No Dogs Allowed!

October 26, 2008 in Medicine by RangelMD

The Texas Medical Board is entrusted in part to safeguard the medical care of the public by oversight of medical professionals. Every few months they go through thousands of complaints (usually filed anonymously) to discipline a handful of physicians. Apparently, complaints with any merit what-so-ever are hard to come by given that the board felt compelled to pursue the following little gem among 34 discipline cases from its October 16th meeting.

According to the TMB’s own documentation, a patient identified only as “C.B.” was seen by Dr. Vijesh Patel in his office in November 2004. A dog accompanied CB during this visit and CB claimed that she had a history of seizure disorder and that the dog was a “seizure alert dog”. CB had no documentation of a history of seizure disorder and was not on any anti-seizure medication. CB did not provide documentation identifying the dog as a service animal and Dr. Patel felt that the patient did not have a history of seizure. CB was informed that dogs are not usually allowed per office policy.

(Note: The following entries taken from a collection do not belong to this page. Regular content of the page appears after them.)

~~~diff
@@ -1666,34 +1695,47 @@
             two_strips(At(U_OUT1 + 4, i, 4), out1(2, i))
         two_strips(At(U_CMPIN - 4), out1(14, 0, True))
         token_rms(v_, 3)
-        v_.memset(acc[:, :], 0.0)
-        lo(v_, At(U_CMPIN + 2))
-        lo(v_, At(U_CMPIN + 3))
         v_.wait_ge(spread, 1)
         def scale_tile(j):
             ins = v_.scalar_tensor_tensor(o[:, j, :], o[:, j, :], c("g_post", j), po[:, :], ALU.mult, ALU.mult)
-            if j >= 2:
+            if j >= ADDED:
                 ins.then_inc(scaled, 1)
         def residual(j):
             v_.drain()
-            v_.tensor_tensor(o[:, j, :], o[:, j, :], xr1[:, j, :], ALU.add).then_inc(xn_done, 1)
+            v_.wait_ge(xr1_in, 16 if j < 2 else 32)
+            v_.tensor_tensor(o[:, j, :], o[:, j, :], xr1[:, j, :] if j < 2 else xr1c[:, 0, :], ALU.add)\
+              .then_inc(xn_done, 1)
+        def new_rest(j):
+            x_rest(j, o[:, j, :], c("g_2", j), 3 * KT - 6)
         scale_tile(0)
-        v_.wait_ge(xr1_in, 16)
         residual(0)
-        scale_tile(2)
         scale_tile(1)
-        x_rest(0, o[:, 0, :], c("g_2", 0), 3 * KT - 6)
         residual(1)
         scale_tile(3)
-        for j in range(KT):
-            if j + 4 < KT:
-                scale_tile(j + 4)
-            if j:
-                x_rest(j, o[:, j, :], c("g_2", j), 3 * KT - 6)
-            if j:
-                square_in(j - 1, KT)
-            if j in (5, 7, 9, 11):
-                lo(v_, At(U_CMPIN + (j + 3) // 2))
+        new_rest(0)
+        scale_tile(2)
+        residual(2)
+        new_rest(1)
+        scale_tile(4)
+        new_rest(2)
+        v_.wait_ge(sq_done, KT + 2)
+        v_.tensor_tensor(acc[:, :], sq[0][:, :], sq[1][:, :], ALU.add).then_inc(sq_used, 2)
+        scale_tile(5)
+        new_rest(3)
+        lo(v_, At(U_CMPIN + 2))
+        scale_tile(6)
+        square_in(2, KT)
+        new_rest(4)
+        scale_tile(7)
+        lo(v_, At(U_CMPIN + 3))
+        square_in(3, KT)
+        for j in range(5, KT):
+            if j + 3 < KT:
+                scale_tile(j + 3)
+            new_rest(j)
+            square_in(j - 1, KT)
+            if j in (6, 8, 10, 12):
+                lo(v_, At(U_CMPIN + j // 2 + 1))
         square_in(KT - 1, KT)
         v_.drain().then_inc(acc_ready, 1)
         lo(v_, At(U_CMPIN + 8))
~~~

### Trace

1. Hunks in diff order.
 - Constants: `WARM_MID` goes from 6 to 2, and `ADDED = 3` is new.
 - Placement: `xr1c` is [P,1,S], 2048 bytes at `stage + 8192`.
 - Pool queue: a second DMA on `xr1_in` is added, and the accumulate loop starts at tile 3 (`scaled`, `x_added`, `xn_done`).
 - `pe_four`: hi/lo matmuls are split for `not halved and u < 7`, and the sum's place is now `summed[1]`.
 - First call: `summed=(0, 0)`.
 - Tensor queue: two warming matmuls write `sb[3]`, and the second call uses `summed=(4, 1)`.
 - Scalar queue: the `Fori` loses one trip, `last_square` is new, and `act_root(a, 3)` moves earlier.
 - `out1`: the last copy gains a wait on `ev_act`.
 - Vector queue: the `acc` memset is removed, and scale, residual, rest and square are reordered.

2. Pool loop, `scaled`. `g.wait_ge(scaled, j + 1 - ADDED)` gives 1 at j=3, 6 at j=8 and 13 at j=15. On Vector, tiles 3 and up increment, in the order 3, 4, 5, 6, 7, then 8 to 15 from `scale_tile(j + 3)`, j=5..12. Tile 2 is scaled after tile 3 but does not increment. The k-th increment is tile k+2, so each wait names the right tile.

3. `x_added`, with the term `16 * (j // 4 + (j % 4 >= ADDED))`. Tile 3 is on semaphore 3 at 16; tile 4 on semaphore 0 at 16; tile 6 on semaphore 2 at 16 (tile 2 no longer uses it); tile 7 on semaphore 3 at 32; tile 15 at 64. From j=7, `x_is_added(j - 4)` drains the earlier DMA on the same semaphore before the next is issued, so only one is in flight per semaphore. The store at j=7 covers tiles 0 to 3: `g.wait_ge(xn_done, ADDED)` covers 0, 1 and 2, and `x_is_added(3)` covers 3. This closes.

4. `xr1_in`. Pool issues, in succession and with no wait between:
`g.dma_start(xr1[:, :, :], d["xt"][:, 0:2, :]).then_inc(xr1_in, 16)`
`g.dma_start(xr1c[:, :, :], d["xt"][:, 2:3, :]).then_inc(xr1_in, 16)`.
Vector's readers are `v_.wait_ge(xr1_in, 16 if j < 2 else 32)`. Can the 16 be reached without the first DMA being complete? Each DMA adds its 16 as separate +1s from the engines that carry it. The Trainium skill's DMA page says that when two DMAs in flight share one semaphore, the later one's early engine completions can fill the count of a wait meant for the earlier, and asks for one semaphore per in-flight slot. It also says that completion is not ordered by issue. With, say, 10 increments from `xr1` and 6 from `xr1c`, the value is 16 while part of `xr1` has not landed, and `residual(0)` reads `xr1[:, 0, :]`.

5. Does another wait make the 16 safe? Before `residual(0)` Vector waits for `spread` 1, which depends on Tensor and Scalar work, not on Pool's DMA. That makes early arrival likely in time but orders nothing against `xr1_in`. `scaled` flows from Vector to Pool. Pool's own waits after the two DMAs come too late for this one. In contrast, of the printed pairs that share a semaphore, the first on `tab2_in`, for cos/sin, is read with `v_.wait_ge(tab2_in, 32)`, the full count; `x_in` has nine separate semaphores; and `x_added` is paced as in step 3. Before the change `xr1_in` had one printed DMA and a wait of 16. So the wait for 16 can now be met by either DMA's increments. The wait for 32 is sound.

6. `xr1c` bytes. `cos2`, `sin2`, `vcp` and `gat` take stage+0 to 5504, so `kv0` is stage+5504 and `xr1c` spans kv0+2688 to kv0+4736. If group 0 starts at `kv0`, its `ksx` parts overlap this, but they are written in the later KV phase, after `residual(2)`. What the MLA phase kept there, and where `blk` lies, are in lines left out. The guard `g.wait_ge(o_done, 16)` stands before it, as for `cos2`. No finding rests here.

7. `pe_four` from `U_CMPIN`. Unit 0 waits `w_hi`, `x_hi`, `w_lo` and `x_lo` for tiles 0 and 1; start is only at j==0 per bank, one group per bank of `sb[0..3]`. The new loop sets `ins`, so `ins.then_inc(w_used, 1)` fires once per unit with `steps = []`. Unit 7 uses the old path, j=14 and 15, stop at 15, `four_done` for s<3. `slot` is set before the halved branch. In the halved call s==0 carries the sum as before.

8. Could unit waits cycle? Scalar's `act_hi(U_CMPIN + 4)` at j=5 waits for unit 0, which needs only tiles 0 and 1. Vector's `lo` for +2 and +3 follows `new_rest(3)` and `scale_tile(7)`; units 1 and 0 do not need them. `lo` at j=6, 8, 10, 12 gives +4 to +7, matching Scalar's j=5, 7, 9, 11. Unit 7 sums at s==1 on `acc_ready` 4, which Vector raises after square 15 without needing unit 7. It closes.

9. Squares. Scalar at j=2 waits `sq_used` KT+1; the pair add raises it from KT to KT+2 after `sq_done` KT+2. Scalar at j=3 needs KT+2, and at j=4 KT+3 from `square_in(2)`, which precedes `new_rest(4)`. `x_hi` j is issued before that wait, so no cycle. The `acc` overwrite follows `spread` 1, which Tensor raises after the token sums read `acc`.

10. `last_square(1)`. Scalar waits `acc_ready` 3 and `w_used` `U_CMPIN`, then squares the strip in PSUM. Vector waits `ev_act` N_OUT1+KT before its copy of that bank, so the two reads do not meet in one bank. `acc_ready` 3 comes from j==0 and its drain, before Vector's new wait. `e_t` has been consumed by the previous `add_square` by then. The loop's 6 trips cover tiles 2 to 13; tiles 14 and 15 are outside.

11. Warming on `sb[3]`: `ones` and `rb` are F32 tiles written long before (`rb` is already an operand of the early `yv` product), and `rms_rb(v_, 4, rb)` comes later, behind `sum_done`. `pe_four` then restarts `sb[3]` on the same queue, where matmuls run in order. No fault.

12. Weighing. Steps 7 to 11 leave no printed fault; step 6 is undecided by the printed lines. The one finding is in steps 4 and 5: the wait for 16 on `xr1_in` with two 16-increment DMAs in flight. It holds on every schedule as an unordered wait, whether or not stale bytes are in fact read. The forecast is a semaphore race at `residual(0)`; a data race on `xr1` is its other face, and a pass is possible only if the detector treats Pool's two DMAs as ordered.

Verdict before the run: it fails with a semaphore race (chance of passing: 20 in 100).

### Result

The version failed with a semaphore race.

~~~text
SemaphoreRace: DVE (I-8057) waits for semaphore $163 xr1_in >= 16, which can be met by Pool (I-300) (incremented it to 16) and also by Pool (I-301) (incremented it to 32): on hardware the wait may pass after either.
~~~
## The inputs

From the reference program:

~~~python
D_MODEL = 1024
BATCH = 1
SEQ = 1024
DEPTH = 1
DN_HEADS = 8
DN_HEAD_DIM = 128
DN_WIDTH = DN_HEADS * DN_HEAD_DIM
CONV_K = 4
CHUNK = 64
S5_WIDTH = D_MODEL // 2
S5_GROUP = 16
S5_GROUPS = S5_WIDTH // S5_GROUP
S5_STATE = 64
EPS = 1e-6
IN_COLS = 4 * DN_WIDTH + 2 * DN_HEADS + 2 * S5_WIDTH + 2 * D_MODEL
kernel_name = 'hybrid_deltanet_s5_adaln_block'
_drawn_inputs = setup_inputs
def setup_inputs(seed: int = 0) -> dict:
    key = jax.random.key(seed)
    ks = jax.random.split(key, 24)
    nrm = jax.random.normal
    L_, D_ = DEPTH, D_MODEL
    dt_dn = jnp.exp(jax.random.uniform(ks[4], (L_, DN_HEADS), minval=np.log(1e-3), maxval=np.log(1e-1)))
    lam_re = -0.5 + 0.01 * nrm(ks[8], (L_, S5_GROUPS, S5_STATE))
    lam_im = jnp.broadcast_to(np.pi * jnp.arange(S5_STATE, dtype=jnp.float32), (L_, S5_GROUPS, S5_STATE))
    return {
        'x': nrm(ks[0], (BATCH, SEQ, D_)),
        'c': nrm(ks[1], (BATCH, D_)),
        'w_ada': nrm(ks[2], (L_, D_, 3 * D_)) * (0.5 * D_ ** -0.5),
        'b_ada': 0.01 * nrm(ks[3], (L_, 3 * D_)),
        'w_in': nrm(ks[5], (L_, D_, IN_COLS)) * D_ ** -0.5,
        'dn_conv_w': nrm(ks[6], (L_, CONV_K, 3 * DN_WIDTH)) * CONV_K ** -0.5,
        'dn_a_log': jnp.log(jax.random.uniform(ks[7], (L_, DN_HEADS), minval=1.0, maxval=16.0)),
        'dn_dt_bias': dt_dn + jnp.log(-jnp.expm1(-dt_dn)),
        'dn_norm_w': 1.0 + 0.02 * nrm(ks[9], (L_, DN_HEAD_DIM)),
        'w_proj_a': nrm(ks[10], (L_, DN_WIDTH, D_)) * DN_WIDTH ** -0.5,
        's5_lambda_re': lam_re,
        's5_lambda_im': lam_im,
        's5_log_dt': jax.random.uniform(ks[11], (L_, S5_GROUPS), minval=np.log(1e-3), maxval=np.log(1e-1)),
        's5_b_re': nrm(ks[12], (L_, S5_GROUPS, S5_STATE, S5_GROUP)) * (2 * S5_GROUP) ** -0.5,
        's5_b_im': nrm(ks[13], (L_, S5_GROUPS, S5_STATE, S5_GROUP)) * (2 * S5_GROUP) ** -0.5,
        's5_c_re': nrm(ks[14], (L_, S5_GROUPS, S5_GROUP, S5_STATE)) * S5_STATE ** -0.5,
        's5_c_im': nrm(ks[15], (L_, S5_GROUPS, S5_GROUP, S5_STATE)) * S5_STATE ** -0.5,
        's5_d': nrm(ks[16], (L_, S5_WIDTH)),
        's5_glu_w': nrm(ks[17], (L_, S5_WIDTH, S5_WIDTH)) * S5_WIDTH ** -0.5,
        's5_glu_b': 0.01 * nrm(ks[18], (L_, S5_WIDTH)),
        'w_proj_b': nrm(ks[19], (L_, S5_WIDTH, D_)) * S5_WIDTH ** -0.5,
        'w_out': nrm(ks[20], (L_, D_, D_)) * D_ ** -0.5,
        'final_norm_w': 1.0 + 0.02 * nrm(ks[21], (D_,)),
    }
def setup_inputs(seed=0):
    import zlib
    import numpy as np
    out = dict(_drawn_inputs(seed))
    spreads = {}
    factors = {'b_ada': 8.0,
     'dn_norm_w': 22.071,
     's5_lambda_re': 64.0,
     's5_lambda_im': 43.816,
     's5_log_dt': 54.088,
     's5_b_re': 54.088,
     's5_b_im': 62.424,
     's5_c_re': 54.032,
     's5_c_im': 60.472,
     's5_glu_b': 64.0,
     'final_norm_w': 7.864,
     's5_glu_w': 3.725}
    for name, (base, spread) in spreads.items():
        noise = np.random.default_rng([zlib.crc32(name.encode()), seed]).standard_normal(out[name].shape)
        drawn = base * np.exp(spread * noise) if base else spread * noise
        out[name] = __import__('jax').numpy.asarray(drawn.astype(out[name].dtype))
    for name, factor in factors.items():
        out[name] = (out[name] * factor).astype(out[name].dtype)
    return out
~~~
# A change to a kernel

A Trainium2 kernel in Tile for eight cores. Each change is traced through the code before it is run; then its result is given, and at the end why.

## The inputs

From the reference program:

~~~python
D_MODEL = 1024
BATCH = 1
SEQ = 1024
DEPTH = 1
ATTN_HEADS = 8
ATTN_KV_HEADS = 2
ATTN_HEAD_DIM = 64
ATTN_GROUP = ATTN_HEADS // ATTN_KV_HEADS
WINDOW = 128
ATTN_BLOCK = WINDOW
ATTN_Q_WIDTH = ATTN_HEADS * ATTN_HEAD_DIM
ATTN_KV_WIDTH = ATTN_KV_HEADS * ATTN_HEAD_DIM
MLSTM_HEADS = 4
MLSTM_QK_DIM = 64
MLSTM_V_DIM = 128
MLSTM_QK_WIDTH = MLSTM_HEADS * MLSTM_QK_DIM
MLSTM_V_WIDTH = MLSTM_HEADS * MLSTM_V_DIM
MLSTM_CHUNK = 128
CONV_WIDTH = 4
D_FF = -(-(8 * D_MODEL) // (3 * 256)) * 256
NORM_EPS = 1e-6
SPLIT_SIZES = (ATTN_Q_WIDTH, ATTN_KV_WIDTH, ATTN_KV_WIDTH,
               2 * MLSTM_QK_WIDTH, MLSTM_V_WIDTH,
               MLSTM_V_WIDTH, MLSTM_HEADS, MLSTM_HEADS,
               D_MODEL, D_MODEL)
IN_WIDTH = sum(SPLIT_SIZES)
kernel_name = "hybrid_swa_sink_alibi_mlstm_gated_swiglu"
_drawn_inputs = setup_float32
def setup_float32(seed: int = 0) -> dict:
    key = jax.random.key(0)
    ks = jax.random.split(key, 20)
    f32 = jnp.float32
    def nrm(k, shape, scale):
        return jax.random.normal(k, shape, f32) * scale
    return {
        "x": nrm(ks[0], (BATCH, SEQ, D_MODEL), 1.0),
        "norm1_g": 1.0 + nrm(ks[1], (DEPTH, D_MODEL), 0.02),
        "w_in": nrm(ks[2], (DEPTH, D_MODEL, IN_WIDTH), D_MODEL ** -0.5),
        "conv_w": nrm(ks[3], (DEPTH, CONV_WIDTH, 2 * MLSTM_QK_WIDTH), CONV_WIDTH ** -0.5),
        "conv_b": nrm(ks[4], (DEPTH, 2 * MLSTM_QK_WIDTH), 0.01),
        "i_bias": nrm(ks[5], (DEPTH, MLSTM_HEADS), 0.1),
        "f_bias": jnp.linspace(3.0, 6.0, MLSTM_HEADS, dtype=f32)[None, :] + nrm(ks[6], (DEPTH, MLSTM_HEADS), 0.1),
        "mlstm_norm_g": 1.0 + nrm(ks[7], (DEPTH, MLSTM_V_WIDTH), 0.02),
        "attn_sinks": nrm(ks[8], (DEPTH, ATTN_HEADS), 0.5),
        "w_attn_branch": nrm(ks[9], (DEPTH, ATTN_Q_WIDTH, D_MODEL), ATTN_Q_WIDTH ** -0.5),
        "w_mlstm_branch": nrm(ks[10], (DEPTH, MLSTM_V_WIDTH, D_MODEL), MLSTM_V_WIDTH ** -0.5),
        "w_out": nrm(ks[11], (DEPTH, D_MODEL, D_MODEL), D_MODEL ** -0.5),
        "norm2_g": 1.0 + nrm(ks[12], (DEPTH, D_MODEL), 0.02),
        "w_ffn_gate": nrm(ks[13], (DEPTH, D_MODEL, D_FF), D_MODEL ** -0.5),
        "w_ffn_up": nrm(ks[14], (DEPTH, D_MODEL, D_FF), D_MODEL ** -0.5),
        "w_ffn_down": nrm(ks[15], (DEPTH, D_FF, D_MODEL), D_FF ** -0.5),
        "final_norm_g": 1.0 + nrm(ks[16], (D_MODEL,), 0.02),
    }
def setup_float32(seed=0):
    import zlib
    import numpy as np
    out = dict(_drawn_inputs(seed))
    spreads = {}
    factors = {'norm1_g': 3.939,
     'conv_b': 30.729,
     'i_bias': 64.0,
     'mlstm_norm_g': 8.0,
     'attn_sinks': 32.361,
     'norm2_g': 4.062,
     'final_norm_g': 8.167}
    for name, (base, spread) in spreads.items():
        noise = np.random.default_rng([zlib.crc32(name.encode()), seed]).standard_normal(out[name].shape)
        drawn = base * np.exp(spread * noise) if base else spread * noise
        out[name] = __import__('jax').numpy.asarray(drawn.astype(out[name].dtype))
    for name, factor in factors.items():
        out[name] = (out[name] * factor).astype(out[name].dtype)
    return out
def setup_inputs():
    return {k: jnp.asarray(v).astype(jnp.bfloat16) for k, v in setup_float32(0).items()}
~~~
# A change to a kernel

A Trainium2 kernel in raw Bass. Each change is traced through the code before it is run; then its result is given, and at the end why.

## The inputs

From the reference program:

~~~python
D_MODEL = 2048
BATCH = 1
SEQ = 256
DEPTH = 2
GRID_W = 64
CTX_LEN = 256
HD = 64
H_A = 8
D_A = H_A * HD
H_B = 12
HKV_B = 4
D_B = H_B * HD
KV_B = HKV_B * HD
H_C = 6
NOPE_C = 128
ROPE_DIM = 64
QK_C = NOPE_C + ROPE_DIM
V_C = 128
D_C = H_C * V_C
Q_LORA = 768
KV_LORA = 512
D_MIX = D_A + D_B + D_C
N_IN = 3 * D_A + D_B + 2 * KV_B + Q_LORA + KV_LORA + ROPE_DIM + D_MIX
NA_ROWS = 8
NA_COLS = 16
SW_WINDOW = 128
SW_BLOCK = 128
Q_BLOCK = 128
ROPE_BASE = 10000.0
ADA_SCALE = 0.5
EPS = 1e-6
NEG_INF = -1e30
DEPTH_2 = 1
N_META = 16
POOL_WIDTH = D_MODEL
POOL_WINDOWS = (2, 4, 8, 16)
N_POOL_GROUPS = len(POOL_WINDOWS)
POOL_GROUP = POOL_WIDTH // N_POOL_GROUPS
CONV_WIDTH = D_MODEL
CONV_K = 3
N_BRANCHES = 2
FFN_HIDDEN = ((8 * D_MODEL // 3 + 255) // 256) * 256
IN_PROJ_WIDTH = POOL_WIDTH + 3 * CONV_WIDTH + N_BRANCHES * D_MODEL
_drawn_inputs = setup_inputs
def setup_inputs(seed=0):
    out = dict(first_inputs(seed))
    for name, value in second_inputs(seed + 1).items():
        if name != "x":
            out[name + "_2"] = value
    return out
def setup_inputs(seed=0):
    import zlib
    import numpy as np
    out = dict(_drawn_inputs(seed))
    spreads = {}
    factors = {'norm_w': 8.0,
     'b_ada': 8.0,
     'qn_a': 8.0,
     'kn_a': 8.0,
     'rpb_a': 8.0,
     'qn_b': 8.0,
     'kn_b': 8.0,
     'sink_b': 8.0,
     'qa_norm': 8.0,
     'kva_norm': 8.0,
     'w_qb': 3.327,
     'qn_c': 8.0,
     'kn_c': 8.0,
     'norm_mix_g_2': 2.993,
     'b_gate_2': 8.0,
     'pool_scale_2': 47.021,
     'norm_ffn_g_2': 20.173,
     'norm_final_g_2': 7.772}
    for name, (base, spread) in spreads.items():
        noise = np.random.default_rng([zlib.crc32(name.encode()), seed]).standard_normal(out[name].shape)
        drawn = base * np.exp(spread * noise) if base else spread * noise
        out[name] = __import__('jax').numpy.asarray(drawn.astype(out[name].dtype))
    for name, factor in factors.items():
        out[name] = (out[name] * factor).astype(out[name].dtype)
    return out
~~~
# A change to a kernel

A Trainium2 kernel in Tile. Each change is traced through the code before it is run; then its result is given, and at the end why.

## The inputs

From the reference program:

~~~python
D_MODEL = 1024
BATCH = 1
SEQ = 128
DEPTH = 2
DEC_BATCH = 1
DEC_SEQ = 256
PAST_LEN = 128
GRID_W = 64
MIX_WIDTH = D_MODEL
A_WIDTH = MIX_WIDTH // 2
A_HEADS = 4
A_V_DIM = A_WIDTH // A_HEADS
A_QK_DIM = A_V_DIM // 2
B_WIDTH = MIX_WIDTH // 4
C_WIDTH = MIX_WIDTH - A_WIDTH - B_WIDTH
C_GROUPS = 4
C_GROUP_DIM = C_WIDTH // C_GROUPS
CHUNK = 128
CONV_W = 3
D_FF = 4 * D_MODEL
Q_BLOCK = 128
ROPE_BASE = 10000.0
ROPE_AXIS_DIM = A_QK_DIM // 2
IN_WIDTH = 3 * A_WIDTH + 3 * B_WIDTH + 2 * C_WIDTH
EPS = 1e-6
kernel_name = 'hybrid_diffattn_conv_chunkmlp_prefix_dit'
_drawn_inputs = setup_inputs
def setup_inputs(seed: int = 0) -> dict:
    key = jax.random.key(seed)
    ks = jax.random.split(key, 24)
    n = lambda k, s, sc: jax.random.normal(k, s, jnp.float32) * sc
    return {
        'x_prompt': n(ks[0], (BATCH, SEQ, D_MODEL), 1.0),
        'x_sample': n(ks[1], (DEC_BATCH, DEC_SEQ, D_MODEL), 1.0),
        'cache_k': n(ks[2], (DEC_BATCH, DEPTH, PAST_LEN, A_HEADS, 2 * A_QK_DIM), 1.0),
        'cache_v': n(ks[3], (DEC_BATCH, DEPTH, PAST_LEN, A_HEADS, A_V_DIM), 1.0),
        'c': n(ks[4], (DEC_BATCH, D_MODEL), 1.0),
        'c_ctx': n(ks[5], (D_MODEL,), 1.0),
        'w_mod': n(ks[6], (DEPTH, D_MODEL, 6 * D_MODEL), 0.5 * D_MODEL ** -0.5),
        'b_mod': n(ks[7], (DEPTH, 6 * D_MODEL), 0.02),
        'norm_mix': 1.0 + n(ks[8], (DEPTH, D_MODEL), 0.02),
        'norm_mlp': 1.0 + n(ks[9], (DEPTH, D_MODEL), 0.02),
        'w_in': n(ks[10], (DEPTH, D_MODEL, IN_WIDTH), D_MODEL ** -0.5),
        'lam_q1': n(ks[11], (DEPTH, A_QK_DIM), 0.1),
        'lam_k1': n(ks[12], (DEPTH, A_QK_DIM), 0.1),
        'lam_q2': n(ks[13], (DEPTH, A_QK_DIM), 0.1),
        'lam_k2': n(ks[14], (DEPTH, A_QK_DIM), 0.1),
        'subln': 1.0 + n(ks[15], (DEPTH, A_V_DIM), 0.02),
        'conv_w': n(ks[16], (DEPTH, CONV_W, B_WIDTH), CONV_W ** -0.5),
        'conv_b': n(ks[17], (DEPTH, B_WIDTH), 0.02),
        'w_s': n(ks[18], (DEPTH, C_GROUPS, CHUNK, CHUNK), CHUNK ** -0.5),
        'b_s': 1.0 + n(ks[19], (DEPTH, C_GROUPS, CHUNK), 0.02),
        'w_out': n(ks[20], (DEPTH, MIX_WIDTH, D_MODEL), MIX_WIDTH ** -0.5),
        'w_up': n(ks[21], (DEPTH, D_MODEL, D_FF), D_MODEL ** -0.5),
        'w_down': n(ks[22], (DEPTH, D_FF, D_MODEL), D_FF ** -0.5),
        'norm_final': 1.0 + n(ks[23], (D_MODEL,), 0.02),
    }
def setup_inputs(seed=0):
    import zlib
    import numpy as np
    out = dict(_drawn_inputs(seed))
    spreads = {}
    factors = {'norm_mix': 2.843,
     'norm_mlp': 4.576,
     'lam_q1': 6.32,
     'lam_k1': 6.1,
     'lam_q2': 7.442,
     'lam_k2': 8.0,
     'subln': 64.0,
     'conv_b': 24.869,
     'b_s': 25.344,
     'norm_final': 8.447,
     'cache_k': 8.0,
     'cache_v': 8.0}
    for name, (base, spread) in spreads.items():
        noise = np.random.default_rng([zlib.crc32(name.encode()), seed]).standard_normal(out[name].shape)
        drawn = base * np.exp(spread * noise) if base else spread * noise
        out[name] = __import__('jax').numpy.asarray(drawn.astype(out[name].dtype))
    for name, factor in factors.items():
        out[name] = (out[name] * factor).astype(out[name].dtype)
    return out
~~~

CB returned in August 2005, again with the dog and was again informed that dogs are not allowed. CB was told that she could be seen with her dog at a time when other patients were not in the office (apparently one or more patients complained about the dog) but she left without being seen. CB filed a complaint and rather then contest this further, Dr. Patel agreed to a $250 “administrative penalty” imposed by the TMB.

There were no accusations nor any evidence that this issue adversely affected CB’s access to or quality of health care received. Contrary to the name, “seizure alert”, these dogs do not help their owners prevent seizure but rather are trained to recognize  and assist in the event of a seizure. This ability to assist is significant if the patient is alone or with people who are unable or unwilling to assist the patient. The importance of a service animal in the setting of an office of a medical professional is dubious at best. So, what was the problem?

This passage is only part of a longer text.